Red Cross volunteers circulated with a list of the names of those who lived in the burned-out building, asking residents when they had last seen their neighbors.
Fire officials wouldn't detail the conditions of patients, or confirm that they were complex residents. But they said the civilians who were taken to hospitals went for non-fire-related conditions.
"It's remarkable, considering the damage and the number of people involved, that everyone seems to have fared pretty well," said David Wilson, spokesman for the Tampa Bay Chapter of the American Red Cross.
Not enough water in the beginning
About 75 firefighters from at least eight fire agencies responded to the fire. Their first priority was to evacuate residents from the burning building.
From the onset, firefighters were hampered by a poor water supply. The complex had two hydrants. Firefighters had to attach hose to two other hydrants offsite, which, because of the distance, lessened water pressure from those sources.
In the initial stages of the fires, when flames were shooting through the roof, firefighters only had water from one of the complex hydrants.
"There definitely was a water supply problem," said Lou Sclafani, Pinellas Park district fire chief. "One hydrant for that entire building isn't enough."
About 11/2 hours after the fire was reported, firefighters started pumping water from a pond behind the building. Firefighters had to wait for proper hoses.
"It was a big deal to lay in extra lines and draft out of the pond," Sclafani said.
Residents stood in anguish, wondering why more couldn't be done.
"Why aren't they using the water?" cried out Meza, the owner of Unit 311.
Fire officials said that even if the water supply was not a problem, they would have waited to go after residents first.
"They chose not to fight that fire," Sclafani said. "They chose to bring people out of the building because of the possibility of an explosion."

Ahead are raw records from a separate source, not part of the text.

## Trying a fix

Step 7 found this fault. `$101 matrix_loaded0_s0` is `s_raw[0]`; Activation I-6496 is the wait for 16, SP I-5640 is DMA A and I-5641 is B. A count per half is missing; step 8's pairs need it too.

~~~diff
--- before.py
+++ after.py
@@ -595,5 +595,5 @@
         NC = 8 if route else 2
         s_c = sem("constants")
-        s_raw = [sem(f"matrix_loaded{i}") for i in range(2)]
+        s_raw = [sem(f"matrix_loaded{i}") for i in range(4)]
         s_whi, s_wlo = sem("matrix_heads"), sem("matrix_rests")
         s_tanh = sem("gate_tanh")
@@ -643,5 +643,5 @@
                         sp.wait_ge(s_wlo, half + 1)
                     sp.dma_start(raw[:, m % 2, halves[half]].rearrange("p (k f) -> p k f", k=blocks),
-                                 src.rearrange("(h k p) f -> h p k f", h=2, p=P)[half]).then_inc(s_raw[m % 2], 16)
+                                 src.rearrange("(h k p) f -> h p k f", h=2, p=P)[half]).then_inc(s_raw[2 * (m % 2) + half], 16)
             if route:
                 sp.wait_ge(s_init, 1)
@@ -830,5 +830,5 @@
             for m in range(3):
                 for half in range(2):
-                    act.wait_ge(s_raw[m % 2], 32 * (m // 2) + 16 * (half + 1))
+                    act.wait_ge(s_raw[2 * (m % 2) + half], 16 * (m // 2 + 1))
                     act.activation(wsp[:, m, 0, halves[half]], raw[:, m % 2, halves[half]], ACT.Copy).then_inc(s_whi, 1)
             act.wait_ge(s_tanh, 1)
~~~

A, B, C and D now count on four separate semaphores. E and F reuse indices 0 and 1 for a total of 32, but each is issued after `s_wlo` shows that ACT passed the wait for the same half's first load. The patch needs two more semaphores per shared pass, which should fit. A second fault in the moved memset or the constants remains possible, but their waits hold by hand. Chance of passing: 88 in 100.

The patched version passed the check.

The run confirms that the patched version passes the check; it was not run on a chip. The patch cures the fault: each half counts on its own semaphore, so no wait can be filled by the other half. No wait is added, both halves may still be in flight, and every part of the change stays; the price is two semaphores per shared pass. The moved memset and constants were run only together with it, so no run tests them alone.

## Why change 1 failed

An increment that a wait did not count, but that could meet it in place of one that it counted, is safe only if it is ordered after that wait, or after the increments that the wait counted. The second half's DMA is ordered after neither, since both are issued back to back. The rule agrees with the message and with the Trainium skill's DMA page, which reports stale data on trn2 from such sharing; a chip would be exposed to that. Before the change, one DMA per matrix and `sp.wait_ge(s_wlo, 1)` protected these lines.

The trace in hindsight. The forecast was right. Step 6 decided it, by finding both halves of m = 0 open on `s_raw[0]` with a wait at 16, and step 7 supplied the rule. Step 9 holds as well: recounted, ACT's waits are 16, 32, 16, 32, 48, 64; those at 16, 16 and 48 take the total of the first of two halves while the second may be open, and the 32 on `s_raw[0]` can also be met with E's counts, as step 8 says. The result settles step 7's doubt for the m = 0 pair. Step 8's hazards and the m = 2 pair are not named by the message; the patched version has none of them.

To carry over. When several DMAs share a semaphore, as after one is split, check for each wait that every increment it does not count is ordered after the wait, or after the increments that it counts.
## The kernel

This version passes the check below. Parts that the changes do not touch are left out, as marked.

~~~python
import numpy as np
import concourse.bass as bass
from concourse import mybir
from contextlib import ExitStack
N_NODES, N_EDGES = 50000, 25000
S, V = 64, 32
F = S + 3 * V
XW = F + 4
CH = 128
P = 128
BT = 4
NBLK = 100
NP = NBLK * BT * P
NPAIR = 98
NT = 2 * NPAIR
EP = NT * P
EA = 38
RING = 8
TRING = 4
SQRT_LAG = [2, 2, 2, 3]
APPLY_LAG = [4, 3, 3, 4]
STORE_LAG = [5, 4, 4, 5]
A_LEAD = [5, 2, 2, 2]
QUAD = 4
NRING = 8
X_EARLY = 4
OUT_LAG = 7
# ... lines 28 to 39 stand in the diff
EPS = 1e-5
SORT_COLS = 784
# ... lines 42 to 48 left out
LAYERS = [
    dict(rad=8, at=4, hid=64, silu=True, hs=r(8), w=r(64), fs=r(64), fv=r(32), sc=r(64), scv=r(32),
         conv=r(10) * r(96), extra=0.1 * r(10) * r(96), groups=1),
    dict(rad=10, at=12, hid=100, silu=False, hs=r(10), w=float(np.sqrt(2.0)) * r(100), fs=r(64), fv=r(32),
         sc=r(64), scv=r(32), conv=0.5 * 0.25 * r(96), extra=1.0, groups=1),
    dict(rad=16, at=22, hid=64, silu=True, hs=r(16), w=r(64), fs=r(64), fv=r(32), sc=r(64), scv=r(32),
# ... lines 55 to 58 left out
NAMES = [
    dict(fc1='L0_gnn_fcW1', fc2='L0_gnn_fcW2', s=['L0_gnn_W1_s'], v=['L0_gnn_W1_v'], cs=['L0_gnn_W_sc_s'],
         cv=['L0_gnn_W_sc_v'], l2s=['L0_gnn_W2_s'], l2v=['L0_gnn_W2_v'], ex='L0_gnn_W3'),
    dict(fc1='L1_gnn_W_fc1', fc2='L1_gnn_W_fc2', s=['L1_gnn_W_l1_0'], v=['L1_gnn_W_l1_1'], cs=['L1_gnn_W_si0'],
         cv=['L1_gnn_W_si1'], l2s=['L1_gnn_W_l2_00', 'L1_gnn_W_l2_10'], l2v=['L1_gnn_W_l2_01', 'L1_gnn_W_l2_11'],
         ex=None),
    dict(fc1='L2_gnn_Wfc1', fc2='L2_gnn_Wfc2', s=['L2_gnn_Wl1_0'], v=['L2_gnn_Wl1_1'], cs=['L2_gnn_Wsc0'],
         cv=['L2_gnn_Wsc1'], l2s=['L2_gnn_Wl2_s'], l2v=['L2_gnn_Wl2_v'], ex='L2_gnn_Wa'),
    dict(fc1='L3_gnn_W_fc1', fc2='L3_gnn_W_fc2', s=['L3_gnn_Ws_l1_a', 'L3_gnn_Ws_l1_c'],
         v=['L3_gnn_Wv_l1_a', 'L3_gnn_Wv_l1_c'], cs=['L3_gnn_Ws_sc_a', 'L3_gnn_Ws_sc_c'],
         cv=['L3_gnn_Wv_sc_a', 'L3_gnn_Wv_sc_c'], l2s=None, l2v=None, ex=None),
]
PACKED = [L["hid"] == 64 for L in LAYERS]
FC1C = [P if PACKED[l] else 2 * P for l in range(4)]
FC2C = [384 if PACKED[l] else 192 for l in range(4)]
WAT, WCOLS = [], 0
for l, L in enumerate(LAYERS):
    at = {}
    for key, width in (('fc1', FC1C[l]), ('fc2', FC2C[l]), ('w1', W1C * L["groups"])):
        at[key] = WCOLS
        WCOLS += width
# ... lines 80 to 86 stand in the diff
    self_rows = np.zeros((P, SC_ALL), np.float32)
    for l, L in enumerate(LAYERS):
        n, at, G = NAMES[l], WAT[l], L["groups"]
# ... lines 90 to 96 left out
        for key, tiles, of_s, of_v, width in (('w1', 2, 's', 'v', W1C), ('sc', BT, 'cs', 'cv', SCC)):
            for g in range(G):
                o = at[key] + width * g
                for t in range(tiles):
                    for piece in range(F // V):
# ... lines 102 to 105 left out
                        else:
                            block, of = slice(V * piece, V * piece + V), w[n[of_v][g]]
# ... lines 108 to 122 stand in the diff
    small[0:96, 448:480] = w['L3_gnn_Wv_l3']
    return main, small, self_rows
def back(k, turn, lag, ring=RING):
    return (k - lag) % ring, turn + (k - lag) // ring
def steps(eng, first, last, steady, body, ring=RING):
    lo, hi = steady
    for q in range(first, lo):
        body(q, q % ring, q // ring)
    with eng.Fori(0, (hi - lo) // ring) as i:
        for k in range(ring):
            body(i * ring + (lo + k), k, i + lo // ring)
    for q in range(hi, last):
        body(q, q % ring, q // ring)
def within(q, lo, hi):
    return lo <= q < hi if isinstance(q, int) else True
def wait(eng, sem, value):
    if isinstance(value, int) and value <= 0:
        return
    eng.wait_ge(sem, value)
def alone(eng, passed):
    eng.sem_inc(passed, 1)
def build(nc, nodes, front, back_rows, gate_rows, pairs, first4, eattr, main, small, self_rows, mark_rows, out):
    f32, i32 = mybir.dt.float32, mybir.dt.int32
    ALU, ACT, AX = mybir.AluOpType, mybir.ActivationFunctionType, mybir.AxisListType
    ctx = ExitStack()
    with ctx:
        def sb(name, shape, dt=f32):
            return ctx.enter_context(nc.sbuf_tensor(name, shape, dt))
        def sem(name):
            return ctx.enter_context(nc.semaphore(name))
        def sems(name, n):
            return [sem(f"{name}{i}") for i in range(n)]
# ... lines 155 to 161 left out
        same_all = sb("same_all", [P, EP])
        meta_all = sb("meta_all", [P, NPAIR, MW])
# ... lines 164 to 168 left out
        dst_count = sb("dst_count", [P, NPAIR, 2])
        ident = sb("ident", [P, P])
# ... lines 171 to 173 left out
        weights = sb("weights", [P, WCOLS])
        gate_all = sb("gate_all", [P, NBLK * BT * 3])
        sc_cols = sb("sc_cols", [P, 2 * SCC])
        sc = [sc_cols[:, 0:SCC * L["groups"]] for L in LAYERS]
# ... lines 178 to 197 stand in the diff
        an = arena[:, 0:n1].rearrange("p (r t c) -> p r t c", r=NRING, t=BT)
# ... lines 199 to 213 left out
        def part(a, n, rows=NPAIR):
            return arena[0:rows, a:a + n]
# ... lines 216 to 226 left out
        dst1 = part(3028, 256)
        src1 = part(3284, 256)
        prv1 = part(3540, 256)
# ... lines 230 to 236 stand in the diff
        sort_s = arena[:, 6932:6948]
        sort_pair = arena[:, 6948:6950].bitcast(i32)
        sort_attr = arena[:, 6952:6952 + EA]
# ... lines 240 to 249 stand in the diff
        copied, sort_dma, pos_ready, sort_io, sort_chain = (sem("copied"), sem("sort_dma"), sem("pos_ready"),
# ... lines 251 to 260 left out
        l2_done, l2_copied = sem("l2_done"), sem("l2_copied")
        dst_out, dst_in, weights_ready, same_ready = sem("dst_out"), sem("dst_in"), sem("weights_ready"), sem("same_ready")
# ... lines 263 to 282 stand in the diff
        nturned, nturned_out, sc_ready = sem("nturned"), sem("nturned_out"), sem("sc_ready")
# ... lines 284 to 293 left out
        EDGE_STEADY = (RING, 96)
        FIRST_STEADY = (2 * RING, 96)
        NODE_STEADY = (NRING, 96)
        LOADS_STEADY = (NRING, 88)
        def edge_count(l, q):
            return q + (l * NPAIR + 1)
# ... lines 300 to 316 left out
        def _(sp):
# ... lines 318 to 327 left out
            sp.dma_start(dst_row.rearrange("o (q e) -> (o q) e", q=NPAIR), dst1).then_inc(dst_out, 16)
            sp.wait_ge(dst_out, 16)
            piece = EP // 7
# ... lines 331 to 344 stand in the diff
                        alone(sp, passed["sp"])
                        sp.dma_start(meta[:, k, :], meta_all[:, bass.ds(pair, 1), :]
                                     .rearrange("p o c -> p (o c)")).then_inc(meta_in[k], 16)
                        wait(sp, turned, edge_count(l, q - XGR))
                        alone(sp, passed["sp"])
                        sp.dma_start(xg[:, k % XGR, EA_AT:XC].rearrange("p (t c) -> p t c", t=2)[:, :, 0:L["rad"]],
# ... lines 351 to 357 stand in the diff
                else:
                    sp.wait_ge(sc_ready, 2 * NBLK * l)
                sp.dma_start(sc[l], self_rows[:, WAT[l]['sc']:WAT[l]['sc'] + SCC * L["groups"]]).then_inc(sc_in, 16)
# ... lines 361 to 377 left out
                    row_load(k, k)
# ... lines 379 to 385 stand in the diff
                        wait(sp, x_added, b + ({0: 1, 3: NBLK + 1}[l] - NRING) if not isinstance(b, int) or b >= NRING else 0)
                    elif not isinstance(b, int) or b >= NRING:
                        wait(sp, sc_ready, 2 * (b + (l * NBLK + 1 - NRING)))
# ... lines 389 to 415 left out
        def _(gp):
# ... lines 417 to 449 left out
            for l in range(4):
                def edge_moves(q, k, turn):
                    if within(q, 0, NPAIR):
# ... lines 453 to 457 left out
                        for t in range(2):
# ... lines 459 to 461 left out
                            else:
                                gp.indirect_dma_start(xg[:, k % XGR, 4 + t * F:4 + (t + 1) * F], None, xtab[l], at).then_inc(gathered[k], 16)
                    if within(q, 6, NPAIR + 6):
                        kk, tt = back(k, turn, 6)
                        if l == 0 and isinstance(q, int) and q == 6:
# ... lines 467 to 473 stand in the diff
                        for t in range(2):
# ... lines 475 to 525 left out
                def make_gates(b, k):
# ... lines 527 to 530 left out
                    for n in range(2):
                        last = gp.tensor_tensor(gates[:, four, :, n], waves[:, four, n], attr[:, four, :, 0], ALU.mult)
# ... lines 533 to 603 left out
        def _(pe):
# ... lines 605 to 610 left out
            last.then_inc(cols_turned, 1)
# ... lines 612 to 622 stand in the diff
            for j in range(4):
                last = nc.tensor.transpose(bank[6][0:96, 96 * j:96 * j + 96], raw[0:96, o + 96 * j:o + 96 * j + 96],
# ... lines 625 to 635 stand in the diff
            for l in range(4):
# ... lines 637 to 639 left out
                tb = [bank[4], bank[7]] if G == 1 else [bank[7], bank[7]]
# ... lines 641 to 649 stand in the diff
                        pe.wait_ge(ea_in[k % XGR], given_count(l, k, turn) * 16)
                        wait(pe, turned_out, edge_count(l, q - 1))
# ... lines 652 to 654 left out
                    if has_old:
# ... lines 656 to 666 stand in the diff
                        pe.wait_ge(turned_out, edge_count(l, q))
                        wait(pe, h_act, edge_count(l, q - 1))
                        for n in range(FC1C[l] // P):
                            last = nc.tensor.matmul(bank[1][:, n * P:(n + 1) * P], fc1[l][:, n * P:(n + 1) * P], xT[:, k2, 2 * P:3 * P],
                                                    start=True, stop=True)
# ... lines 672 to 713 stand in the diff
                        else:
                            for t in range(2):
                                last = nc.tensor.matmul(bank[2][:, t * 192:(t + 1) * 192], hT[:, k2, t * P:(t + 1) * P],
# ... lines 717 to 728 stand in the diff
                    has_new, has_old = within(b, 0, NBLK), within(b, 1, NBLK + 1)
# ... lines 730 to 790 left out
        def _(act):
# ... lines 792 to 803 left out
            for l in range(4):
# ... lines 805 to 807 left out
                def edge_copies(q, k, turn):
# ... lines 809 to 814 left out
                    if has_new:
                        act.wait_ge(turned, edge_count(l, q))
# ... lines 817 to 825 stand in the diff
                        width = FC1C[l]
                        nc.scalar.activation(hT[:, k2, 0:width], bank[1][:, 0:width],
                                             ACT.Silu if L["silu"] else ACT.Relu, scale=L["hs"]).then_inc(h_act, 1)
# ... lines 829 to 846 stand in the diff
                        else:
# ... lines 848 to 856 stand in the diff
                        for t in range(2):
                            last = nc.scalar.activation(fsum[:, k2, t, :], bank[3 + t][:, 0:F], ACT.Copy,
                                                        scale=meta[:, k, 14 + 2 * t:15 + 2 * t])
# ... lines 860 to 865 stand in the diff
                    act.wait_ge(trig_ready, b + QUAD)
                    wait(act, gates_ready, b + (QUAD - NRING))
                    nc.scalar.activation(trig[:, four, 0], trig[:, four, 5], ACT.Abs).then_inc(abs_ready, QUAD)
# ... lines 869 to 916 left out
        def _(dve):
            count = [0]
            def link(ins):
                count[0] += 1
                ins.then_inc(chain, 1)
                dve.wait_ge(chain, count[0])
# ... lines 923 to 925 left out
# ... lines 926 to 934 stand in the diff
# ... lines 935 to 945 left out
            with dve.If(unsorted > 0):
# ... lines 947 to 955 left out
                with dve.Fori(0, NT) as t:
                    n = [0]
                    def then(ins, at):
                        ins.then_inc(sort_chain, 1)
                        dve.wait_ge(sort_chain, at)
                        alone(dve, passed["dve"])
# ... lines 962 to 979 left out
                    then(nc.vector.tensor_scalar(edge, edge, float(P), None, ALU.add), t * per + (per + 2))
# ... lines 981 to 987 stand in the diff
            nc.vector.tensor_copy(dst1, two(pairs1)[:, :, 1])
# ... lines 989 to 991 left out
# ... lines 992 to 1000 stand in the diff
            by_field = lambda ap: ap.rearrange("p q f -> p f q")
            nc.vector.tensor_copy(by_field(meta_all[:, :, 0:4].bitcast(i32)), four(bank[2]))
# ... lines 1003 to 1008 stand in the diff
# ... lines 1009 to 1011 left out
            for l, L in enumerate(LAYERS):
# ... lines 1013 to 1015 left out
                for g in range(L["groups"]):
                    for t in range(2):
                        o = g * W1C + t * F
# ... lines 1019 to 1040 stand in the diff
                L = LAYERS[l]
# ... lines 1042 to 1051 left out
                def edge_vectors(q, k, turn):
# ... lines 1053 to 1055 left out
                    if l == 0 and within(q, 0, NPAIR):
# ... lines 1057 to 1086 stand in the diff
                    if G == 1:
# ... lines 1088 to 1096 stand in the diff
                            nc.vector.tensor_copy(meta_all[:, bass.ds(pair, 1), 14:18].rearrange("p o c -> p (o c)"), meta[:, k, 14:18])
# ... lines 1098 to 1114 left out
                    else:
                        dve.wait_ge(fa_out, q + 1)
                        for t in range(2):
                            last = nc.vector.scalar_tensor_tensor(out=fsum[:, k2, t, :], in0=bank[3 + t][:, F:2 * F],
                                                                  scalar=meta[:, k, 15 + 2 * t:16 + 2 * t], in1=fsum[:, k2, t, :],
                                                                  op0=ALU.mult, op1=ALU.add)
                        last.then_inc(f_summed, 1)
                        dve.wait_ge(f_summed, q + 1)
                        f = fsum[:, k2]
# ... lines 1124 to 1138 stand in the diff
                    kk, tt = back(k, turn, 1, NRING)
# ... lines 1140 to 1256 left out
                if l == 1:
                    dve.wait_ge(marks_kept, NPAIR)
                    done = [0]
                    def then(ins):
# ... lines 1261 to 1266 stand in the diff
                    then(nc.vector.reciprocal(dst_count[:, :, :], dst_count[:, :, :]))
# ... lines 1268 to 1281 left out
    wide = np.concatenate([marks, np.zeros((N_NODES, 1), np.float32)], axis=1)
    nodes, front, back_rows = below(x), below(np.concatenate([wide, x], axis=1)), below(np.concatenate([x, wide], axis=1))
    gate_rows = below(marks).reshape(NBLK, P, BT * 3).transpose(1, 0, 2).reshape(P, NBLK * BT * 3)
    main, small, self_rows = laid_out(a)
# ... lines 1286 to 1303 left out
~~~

Meanwhile, residents are staying with friends, relatives or with accommodations provided by the Red Cross.
Fire officials had no damage estimate late Saturday.
"We have to see what condition the building is in, whether it can be rebuilt or whether it has to be torn down," said Cisniewicz, the president of the condo complex association. "Nobody's sure of that yet."
- Times staff writers Carrie Johnson, Adrienne Lu and Anne Lindberg contributed to this report.